Fortune favours the brave, history favours the investor- NAV

Fortune favours the brave, history favours the investor

“Money can beget money and its offspring can beget more,” said US political leader and intellectual Benjamin Franklin. But only if you invest your money, we hasten to add.


Over the long-term, stocks are usually the best performing asset class – by a huge margin. But “stocks are risky” is the most common objection. Yes, they are – in the sense that stock prices can move up or down, depending on the performance of the company and market sentiment.

So, what is “safe”? Cash? Well, yes, over the very short-term – in the sense that a dollar in a bank today will still be a dollar next week. But be wary of the illusion of money. US$1-m from 1926, held literally in cash – the metaphorical “money under the mattress” – will today have lost 93% of its spending power. Put simply, the US$1-m will be able to buy only around 7% of what it would have been able to buy 92 years ago. So, similarly, the savings you have now will almost certainly be worth a lot less in real spending power in 20 years. You know how your parents say: “A hundred dollars was a lot of money when we were young”? Now you know why.


The risks of buying stocks

When you buy a stock you are buying a “share” (hence the term) in a business. So, it’s no different from buying a ‘share’ in a friend’s café. If the café is popular – it has good food/service, is well located and efficiently managed – it should make profits. And as a shareholder, you should enjoy the benefits of those profits. It’s the same as a shareholder in any company. You share the profits of the company through “dividends” paid out from those profits. But if your friend’s café does badly, the business could go broke and your share in it could end up worthless. At an extreme, a publicly-listed company could also go broke. More likely though, companies can suffer business downturns and this is then reflected in the price of its shares. That’s “business risk”.

Unlike your friend’s café, selling your shares in a publicly-listed company is a lot easier. Shares are bought and sold, with buy and sell prices and volumes publicly displayed, on trading days. But some small stocks trade on relatively low volumes. So, if you hold a large block of those shares, selling may be more difficult than for large stocks which trade on large volumes daily. That’s “liquidity risk”. But mind you, even a low liquidity public stock is a lot better than the situation in your friend’s café, where finding a buyer for your share is likely to be vastly more difficult .

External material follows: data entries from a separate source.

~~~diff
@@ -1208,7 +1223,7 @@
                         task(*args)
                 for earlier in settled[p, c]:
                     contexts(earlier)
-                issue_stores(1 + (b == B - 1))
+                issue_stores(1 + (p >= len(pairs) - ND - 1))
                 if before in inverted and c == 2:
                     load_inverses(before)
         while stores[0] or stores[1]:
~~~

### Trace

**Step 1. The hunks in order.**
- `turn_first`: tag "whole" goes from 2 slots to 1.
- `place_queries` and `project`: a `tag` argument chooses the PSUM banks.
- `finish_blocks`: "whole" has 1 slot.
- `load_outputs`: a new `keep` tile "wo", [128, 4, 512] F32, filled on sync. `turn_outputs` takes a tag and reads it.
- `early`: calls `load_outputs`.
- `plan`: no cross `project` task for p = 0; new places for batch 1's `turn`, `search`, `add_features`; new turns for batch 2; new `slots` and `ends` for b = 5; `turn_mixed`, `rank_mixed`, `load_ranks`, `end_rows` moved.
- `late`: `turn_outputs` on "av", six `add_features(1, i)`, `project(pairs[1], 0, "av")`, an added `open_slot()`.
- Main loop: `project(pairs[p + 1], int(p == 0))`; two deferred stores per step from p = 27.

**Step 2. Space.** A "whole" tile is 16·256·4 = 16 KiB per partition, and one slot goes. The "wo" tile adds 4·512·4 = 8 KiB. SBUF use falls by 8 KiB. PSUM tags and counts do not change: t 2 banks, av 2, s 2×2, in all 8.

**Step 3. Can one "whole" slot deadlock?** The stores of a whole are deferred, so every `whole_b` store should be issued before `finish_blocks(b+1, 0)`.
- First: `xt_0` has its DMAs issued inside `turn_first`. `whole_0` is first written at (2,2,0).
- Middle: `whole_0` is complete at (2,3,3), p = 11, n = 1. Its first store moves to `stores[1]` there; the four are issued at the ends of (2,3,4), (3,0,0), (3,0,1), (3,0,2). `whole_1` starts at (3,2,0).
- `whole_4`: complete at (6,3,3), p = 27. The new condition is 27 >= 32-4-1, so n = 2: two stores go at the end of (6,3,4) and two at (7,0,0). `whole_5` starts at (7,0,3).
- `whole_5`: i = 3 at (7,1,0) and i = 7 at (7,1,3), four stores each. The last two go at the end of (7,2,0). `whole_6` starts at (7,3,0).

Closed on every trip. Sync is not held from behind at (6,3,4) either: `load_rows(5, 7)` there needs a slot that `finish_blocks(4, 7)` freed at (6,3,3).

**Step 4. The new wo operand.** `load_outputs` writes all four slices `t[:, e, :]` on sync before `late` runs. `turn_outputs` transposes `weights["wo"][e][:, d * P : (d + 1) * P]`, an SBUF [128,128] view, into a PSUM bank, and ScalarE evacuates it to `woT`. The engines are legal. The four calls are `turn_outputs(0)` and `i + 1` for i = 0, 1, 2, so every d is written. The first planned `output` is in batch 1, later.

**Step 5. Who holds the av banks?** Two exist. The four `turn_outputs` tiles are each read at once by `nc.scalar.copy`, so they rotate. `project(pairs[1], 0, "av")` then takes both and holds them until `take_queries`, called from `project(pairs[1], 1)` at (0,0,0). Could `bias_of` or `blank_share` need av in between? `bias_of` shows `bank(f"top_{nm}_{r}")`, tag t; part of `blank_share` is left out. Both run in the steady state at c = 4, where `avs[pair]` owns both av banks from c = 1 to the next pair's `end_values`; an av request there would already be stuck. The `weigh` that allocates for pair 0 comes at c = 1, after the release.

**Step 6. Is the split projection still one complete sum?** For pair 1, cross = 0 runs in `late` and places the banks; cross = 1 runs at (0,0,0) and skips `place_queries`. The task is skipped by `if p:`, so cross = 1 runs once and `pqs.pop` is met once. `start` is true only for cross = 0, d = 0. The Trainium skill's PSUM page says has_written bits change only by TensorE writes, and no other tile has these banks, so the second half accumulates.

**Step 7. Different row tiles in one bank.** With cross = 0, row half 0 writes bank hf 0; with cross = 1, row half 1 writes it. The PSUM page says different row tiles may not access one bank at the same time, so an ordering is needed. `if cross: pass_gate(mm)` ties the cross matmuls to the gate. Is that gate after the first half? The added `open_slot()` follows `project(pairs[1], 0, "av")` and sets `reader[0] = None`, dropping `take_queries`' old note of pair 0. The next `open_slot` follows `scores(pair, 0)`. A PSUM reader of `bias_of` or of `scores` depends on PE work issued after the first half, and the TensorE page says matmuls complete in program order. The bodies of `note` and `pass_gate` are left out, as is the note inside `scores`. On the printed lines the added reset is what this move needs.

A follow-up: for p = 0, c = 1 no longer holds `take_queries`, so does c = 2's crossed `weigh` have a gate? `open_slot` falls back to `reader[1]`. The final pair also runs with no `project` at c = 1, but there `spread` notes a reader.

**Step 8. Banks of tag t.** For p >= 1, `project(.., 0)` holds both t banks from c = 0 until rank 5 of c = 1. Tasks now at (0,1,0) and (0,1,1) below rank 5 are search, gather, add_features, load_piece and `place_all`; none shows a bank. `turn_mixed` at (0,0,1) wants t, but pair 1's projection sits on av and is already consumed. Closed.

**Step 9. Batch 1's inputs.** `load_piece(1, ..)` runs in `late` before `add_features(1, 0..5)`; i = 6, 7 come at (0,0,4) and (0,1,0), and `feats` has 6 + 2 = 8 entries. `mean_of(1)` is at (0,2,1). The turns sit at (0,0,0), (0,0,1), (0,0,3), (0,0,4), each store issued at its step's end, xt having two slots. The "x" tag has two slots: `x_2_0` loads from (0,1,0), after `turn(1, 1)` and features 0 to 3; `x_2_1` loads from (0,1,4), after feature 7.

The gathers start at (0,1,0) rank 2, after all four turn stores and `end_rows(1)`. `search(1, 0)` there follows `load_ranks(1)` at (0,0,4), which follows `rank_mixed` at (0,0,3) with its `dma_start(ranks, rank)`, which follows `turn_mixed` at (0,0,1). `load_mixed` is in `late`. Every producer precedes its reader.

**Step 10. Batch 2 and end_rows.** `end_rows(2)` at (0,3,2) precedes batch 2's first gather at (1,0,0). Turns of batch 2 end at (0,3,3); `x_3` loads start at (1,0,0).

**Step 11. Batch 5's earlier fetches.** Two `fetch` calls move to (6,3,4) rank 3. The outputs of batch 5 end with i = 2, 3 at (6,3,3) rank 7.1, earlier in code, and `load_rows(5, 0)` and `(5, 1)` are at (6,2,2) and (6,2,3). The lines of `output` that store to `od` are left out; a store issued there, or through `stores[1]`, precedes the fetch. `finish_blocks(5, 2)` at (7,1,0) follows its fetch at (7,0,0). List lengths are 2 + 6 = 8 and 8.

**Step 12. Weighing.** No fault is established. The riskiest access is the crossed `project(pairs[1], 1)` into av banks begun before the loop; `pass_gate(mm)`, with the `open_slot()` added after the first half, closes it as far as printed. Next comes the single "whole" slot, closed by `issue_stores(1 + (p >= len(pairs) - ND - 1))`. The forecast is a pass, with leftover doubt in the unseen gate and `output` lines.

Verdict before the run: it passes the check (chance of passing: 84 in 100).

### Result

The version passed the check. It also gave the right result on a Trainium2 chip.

Apart from business risk, share prices can go down purely on market sentiment. Markets go through cycles, driven by economic conditions, valuations and sentiment. And during down cycles, share prices can fall – and sometimes quite significantly – without any change in the company’s business. That’s “market sentiment or market cycle risk”.


The long-term history of stocks is about mean reversion on rising trend lines. That is, stock markets go through cycles – up and down. But in sound economies, stock prices generally go up and down against a rising trend line. Over the period 1926 to 2016, US stocks registered compound annual returns of between 10% (for large companies) and 12% (for small companies). Treasury bills earned only 3.4% per year. Inflation, on the other hand, eroded the real spending power of money by 2.9% a year.

Taking a shorter period of time, between 1998 and 2017, US$1 invested in US stocks would have registered compound annual returns of between 7% (for large companies) and 10% (small companies). That safe haven asset, Treasury bills, returned only 1.9% a year. It fell behind the inflation rate of 2.1% a year. As for cash – that metaphorical “money under the mattress” – it lost one-third of its spending power/real value.

Of course, there may be periods of deflation when cash can see a rise in its purchasing power. During these periods, stocks will typically suffer falls in market prices. But the modern history of the global economy has been overwhelmingly inflationary, not deflationary.

The US, the world’s largest economy, saw, between 1945 and 2017, almost 6 months of economic expansion for every month of economic contraction.

As a result, over the period 1926 to 2018, the average bull market (periods when stock prices rise more than 20%) in the US lasted 9 years, with average cumulative total returns of 474%. The reverse – US bear markets (periods when prices fall more than 20%) – last only 1.4 years, with an average cumulative loss of 41%.


Managing market cycle risks

As we can see from the above economic and market statistics on the US, the historical averages favour the long-term stock investor. We all know the saying “time is money”. The reverse is even more profound – “money is time”.

Market timing is for highly skilled, active traders – people with expertise, access to sophisticated financial information systems, and the ability to closely monitor and analyse market moves. For the ordinary investor, staying invested has historically worked a lot better.

For example, international investment firm Morningstar’s estimate of 1-year returns for US stocks in the period 1926 to 2017 puts the periods of gains at 74% versus 26% for periods of losses. But as the period of returns lengthens, the odds of making money rises dramatically. For 5-year annualised returns, the periods of losses reduce to only 14%. By the time Morningstar got to 15-year annualised returns, the periods of gains were 100%. No periods of losses.